The minimum heap size for the JVM it runs under is 128 Mb and max heap size is 2 GB (which can be changed with a setting). It writes a transaction log that is regularly purged of old items, so little disk space is required. Note that running on a server that has a lot of disk I/O will adversely affect performance and is not recommended.

Ports

The config server RPC port can be changed by setting VESPA_CONFIGSERVER_RPC_PORT on all nodes in the system.

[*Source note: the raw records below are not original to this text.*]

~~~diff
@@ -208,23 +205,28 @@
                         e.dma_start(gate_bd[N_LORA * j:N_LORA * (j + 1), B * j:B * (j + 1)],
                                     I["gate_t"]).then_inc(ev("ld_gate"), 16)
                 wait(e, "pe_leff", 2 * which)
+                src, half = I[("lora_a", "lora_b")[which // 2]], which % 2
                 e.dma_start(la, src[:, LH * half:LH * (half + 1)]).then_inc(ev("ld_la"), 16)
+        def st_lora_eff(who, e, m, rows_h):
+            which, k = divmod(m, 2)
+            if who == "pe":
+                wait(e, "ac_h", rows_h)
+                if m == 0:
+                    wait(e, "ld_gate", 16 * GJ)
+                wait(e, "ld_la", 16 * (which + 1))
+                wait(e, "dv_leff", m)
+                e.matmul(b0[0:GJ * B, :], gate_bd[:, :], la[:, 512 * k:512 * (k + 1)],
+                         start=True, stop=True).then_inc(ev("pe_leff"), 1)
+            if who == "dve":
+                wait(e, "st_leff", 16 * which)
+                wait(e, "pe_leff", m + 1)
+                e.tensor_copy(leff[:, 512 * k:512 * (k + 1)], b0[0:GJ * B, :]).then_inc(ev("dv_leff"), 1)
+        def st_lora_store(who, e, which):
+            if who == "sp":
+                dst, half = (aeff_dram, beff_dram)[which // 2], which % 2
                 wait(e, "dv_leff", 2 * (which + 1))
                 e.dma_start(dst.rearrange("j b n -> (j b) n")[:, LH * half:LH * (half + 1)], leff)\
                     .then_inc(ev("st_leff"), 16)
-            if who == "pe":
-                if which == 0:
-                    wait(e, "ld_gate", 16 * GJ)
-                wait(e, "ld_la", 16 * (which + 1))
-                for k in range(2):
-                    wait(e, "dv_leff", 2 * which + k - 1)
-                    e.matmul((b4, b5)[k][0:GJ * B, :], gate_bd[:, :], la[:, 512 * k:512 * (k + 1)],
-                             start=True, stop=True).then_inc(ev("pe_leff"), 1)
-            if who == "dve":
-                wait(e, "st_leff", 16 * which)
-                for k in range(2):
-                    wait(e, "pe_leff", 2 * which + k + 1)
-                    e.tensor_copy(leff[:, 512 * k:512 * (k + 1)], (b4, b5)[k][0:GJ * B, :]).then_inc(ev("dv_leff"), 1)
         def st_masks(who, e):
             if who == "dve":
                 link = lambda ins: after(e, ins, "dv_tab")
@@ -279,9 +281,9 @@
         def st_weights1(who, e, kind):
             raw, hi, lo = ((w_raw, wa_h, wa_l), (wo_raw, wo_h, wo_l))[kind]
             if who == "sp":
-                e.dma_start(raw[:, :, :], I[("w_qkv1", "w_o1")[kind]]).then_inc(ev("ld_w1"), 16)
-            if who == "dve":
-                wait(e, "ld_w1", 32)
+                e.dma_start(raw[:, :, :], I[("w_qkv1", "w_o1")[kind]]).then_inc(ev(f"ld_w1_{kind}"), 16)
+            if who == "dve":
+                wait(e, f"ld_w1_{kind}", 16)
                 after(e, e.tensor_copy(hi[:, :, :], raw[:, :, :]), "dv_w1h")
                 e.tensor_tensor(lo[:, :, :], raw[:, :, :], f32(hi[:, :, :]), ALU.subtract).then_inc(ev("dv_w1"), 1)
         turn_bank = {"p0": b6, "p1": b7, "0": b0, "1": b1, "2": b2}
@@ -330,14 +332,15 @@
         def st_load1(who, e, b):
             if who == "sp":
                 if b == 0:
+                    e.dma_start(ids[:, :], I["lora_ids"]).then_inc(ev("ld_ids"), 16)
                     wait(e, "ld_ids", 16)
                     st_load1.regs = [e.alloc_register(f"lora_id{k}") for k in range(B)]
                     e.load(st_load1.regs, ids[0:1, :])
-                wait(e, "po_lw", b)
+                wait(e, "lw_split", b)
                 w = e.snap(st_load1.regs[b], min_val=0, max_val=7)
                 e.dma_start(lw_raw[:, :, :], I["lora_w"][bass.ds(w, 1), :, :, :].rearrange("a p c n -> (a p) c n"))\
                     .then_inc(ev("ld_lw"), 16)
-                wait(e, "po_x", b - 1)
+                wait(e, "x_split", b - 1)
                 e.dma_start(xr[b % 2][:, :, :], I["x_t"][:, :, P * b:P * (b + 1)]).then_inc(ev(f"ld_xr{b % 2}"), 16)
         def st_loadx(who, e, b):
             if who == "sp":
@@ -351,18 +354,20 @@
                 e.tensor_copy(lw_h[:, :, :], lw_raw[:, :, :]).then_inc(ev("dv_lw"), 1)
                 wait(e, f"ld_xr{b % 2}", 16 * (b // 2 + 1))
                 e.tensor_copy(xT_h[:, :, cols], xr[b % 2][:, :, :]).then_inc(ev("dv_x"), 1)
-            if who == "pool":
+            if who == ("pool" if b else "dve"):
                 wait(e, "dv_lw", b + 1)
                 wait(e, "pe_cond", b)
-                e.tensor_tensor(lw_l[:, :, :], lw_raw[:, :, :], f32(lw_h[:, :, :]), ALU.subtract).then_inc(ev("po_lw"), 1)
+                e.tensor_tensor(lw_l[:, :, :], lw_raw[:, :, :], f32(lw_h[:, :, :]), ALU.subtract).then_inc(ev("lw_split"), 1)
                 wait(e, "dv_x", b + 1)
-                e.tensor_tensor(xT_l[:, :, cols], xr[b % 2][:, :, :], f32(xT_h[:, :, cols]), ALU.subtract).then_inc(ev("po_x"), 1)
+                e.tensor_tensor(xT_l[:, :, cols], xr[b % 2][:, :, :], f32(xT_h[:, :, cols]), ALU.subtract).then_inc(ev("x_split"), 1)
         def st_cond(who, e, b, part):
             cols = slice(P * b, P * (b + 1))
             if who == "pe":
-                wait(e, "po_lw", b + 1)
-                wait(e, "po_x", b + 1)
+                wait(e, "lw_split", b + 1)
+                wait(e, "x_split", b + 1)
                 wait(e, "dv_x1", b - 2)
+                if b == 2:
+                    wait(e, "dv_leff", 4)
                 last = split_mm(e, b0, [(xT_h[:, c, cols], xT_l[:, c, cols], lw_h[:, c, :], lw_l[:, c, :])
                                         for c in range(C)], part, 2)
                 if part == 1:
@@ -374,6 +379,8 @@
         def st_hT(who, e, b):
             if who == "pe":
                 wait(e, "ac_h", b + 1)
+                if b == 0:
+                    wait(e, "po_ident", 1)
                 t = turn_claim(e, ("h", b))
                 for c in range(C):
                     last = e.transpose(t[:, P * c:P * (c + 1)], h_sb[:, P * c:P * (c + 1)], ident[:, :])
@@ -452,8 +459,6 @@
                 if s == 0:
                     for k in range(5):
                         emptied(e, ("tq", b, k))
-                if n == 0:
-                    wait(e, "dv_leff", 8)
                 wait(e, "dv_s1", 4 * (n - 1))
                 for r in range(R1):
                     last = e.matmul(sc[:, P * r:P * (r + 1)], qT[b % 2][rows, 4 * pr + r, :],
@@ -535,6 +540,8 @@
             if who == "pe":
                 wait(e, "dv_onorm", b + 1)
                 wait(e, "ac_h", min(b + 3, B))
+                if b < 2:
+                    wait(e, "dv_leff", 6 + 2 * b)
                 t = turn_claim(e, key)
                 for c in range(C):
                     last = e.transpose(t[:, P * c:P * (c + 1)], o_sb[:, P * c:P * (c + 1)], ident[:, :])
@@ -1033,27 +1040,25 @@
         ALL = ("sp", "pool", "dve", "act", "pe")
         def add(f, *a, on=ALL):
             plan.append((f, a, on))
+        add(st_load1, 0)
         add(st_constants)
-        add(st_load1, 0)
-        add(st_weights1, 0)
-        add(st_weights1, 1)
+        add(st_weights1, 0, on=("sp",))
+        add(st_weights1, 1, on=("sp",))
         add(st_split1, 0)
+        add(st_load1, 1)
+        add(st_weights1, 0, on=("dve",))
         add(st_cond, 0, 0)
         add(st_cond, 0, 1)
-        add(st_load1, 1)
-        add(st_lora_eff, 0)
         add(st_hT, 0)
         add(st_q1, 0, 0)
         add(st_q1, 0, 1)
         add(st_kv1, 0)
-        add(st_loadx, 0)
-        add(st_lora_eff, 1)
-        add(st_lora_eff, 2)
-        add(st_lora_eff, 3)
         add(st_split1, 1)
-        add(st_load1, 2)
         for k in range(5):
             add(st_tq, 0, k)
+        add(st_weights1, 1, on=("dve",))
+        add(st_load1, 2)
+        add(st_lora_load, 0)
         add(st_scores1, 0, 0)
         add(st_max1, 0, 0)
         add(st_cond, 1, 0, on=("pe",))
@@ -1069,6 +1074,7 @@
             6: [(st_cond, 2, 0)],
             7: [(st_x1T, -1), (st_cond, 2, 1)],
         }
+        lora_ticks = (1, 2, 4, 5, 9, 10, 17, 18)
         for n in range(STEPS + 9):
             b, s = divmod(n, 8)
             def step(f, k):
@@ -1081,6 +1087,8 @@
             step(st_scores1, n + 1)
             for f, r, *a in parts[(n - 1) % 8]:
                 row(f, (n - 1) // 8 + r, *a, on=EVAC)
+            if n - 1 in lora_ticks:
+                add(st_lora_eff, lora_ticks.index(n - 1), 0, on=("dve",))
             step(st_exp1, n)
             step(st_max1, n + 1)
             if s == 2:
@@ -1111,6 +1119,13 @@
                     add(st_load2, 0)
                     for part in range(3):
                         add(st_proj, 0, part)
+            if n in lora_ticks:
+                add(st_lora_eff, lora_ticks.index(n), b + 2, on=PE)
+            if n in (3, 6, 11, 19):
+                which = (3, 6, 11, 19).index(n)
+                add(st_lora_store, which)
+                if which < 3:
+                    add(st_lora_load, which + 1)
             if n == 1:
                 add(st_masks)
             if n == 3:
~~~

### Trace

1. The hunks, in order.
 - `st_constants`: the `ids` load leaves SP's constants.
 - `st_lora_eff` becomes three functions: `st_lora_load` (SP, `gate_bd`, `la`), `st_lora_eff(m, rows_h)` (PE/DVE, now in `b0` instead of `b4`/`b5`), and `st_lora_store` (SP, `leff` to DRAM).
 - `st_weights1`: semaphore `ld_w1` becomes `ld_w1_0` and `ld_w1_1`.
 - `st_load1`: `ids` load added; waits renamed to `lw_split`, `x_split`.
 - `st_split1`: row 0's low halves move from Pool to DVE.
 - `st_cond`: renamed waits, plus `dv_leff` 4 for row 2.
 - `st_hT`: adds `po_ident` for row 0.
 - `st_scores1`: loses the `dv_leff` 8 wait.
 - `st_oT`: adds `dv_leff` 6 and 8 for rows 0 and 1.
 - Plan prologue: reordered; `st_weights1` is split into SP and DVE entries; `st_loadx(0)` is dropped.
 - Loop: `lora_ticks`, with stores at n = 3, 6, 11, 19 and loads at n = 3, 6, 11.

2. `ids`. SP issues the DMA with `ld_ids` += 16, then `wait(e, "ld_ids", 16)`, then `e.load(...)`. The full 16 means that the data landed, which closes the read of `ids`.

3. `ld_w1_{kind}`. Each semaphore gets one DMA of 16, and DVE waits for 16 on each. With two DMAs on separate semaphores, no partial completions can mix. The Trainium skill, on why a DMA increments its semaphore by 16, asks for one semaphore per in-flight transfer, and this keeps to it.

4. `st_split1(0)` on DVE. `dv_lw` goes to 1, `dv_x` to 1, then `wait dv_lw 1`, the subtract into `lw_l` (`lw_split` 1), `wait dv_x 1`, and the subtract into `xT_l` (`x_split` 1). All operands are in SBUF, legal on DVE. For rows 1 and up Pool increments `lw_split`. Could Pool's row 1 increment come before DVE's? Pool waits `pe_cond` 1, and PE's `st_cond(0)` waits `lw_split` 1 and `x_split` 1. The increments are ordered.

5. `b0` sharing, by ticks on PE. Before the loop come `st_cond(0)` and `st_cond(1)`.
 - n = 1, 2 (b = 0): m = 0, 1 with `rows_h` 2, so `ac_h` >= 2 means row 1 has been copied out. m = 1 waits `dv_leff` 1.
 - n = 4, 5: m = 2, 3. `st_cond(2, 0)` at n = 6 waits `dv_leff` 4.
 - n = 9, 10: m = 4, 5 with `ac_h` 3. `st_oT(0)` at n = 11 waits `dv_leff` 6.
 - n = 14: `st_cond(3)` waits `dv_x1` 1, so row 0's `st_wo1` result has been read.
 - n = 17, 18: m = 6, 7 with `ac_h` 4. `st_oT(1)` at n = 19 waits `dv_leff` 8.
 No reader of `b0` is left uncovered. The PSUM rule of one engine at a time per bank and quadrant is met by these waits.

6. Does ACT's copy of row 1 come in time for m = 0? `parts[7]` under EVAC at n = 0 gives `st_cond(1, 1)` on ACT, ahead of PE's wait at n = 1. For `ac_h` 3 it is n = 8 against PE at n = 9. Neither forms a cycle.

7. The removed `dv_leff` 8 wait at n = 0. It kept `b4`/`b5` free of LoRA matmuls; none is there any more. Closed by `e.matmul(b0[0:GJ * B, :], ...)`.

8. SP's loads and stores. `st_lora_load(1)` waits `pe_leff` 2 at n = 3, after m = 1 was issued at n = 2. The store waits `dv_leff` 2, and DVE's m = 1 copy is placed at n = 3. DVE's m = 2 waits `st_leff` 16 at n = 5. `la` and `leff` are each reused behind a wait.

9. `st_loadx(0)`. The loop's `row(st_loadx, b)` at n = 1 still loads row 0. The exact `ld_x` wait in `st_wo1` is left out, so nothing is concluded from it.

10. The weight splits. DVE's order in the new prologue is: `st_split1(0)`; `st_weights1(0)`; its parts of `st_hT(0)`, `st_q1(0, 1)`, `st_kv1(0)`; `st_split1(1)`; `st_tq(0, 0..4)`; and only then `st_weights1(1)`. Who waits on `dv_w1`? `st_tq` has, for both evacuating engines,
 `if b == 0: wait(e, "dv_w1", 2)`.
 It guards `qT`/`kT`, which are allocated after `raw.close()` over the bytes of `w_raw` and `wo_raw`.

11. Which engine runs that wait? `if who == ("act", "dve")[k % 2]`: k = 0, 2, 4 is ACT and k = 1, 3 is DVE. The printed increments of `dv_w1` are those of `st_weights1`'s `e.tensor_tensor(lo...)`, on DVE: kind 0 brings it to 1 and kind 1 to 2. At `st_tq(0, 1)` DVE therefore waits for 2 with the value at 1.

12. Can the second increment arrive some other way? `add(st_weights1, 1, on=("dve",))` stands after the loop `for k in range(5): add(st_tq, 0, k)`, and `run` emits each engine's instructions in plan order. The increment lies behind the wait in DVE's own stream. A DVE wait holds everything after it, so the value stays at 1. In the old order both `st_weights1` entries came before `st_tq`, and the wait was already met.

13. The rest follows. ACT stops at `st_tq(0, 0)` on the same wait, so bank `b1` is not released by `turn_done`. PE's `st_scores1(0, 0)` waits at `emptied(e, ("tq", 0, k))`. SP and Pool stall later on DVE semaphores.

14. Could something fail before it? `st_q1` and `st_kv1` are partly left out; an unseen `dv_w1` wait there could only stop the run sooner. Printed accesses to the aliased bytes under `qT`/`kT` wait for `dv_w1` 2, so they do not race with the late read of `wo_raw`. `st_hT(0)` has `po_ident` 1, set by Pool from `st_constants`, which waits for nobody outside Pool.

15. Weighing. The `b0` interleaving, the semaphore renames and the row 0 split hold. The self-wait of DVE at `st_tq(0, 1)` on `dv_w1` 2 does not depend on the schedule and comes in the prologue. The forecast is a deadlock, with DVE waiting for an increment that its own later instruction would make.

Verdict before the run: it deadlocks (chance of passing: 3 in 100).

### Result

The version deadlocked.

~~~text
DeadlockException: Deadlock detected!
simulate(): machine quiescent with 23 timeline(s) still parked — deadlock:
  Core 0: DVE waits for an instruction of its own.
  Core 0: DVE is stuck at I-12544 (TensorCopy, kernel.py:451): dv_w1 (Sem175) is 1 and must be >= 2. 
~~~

Changing HTTP port requires changing the port in $VESPA_HOME/conf/configserver-app/services.xml:

<http>
    <server port="19079" id="configserver" />
</http>

When deploying, use the -p option, if port is changed from the default.

Troubleshooting

Problem	Description
Health checks	Verify that a config server is up and running using /state/v1/health, see start sequence. Status code is `up` if the server is up and has finished bootstrapping. Alternatively, use http://localhost:19071/status.html which will return response code 200 if server is up and has finished bootstrapping. Metrics are found at /state/v1/metrics. Use vespa-model-inspect to find host and port number, port is 19071 by default.
Consistency	When having more than one config server, consistency between the servers is crucial. http://localhost:19071/status can be used to check that settings for config servers are the same for all servers. vespa-config-status can be used to check config on nodes. http://localhost:19071/application/v2/tenant/default/application/default displays active config generation and should be the same on all servers, and the same as in response from running vespa deploy
Bad Node	If running with more than one config server and one of these goes down or has hardware failure, the cluster will still work and serve config as usual (clients will switch to use one of the good servers). It is not necessary to remove a bad server from the configuration. Deploying applications will take longer, as vespa deploy will not be able to complete a deployment on all servers when one of them is down. If this is troublesome, lower the barrier timeout - (default value is 120 seconds). Note also that if you have not configured cluster controllers explicitly, these will run on the config server nodes and the operation of these might be affected. This is another reason for not trying to manually remove a bad node from the config server setup.
Stuck filedistribution	The config system distributes binary files (such as jar bundle files) using file-distribution - use vespa-status-filedistribution to see detailed status if it gets stuck.
Memory	Insufficient memory on the host / in the container running the config server will cause startup or deploy / configuration problems - see Docker containers.
ZooKeeper	The following can be caused by a full disk on the config server, or clocks out of sync: at com.yahoo.vespa.zookeeper.ZooKeeperRunner.startServer(ZooKeeperRunner.java:92) Caused by: java.io.IOException: The accepted epoch, 10 is less than the current epoch, 48 Users have reported that "Copying the currentEpoch to acceptedEpoch fixed the problem".